Investigation of Composition and Processing Parameters on the Mechanical Properties of Magadiite/SBR Composites

摘要

This work investigates mechanical reinforcement and energy dissipation in styrene-butadiene rubber (SBR) composites containing sulfur-functional, organosilane-modified magadiite (MGD), a layered silicate (Na2Si_(14)O_(29)·9H2O). MGD has plate-like active filler particles with surface chemistry similar to precipitated silica. Previous research demonstrated that MGD/SBR elastomers have better mechanical properties than silica/SBR composites with the same filler weight loading.
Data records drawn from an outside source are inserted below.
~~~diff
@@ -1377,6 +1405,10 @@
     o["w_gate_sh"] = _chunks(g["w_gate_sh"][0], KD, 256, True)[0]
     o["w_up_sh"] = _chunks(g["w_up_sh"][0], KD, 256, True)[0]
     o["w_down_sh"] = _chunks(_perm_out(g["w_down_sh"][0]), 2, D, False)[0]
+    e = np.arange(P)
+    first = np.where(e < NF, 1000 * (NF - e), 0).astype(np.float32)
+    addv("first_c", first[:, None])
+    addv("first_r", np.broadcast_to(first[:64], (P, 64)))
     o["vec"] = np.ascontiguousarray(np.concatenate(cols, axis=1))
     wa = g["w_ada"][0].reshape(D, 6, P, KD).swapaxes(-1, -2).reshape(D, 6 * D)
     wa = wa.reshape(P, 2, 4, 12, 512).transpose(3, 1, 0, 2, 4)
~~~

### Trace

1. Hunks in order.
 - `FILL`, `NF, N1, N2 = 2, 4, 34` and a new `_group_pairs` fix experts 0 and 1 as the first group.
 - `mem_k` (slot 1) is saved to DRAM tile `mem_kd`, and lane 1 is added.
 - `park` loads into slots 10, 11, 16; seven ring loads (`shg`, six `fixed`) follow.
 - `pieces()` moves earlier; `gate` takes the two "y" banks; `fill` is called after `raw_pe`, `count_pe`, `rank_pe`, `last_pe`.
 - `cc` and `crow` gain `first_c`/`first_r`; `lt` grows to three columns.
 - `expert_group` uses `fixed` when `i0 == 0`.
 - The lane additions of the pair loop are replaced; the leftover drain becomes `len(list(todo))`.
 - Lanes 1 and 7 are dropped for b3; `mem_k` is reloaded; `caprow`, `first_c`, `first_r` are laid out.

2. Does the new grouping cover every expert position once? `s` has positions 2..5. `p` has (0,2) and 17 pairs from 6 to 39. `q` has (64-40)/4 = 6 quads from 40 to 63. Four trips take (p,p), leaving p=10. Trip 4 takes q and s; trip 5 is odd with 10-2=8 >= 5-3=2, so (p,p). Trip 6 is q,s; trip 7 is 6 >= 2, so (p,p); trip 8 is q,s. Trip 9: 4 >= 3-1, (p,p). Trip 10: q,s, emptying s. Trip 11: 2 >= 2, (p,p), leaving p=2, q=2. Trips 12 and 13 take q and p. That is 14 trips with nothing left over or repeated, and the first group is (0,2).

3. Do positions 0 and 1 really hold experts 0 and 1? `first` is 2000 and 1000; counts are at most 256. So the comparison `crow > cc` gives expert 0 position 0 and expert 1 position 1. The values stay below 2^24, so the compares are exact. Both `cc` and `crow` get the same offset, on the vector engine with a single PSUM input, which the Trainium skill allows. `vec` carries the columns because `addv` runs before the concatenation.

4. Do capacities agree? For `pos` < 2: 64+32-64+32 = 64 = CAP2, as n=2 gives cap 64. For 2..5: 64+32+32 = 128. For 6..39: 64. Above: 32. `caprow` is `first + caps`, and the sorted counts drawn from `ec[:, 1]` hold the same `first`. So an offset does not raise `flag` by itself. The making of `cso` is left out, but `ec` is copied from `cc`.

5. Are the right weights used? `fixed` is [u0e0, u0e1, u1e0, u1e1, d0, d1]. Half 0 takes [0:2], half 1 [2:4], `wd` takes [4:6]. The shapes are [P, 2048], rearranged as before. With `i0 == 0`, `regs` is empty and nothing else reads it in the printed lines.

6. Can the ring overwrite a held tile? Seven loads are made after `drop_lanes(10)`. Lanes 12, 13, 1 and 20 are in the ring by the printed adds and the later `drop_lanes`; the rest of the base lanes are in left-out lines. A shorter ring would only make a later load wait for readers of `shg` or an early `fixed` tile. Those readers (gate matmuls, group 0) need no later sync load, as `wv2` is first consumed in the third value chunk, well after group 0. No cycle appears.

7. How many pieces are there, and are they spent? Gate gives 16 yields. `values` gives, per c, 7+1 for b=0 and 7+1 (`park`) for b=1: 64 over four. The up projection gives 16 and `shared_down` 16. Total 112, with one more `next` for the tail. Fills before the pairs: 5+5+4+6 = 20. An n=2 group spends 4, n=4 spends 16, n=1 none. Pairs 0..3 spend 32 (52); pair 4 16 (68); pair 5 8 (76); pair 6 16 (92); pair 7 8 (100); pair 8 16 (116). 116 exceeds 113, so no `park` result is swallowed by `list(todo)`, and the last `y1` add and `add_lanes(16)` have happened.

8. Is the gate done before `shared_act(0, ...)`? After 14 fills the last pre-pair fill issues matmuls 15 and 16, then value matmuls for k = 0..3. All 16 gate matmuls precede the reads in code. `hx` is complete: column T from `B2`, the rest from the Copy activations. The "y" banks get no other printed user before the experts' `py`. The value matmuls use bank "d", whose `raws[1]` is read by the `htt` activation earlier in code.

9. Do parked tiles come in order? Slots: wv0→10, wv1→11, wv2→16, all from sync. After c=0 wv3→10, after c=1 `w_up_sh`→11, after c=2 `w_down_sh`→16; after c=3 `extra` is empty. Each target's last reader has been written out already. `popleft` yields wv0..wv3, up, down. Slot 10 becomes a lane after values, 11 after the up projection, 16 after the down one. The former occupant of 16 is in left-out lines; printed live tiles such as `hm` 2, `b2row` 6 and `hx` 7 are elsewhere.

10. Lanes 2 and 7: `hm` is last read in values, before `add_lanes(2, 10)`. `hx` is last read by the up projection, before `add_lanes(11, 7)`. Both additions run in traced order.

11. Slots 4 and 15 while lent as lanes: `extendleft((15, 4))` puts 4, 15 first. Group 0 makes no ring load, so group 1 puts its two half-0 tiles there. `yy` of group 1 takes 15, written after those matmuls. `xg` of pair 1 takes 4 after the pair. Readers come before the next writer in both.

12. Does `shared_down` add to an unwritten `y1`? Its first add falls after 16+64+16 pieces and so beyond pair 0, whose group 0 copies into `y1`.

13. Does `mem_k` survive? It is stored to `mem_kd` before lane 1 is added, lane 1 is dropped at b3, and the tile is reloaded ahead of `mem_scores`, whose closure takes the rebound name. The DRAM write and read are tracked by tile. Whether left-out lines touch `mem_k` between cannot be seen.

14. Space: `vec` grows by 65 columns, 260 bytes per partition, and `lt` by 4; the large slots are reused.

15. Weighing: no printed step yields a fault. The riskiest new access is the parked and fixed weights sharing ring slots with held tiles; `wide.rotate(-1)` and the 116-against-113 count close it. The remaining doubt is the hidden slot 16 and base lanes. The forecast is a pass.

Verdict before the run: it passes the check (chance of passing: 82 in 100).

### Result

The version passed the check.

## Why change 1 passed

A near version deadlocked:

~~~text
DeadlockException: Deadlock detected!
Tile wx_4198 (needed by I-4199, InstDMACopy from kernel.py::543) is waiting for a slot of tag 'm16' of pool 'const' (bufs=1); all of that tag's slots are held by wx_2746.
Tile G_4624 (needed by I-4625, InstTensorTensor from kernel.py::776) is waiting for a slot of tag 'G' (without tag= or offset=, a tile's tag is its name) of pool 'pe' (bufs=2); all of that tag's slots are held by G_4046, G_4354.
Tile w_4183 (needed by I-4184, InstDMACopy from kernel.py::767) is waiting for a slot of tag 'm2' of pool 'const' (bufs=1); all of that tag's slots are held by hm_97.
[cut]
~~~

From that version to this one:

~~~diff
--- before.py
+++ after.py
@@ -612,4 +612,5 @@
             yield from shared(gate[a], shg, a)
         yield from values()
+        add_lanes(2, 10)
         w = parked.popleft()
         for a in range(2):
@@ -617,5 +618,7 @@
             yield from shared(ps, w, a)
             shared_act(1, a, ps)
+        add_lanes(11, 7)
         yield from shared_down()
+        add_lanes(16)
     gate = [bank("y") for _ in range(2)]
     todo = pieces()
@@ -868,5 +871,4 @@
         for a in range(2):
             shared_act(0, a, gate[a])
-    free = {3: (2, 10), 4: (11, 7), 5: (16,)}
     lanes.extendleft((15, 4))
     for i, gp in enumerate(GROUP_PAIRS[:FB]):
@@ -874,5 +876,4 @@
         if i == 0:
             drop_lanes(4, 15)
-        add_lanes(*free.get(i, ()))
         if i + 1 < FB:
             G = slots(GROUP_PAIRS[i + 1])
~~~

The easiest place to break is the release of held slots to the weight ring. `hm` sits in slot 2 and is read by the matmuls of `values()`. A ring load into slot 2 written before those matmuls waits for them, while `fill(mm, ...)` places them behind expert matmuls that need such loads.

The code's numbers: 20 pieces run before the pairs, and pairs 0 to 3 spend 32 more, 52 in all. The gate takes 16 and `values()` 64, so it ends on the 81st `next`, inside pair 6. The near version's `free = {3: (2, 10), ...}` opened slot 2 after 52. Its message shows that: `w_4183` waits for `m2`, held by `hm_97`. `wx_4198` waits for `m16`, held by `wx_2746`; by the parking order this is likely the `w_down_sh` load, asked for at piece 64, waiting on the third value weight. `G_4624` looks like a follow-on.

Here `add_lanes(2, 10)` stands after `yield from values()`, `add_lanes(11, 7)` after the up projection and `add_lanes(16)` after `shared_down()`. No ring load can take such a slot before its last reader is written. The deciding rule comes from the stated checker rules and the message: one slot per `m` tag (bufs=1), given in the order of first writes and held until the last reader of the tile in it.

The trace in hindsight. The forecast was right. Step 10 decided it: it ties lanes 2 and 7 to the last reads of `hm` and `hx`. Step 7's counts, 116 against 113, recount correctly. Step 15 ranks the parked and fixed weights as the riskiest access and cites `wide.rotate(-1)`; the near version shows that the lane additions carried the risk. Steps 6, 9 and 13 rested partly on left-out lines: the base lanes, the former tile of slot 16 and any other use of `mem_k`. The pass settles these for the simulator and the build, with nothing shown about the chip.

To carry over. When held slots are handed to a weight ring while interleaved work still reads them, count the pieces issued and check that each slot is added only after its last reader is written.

MGD has significantly higher specific surface area than silica, and both the SI-69 coupling agent and SBR can access the MGD interlayer space, resulting in superior reinforcement. This work aims for a deeper understanding of reinforcement mechanisms in MGD/SBR composites by investigating more deeply the influence of composition and processing parameters on composite mechanical properties. We treat MGD with cetyl trimethyl ammonium (CTA), dodecyl pyridinium (DP) and hexadecyl ammonium (HDA) cations to produce "organo-MGD" materials with varying initial interlayer spacing. Using these materials, we explore the hypothesis that larger organo-MGD spacing will permit greater access of SBR into the MGD interlayer gaps. We prepare cross-linked MGD/SBR samples with varying organo-MGD materials, varying levels of SI-69 addition, and varying mixing time to study the influence of those factors on mechanical reinforcement. All samples are characterized by XRD after mixing, milling, and curing steps to help us understand at what stage SBR enters the MGD interlayer. DMA and tensile testing quantify the mechanical properties. This work will help us better understand the impact of non-spherical filler particle shape on reinforcement mechanisms and energy dissipation in platelet-filled elastomers.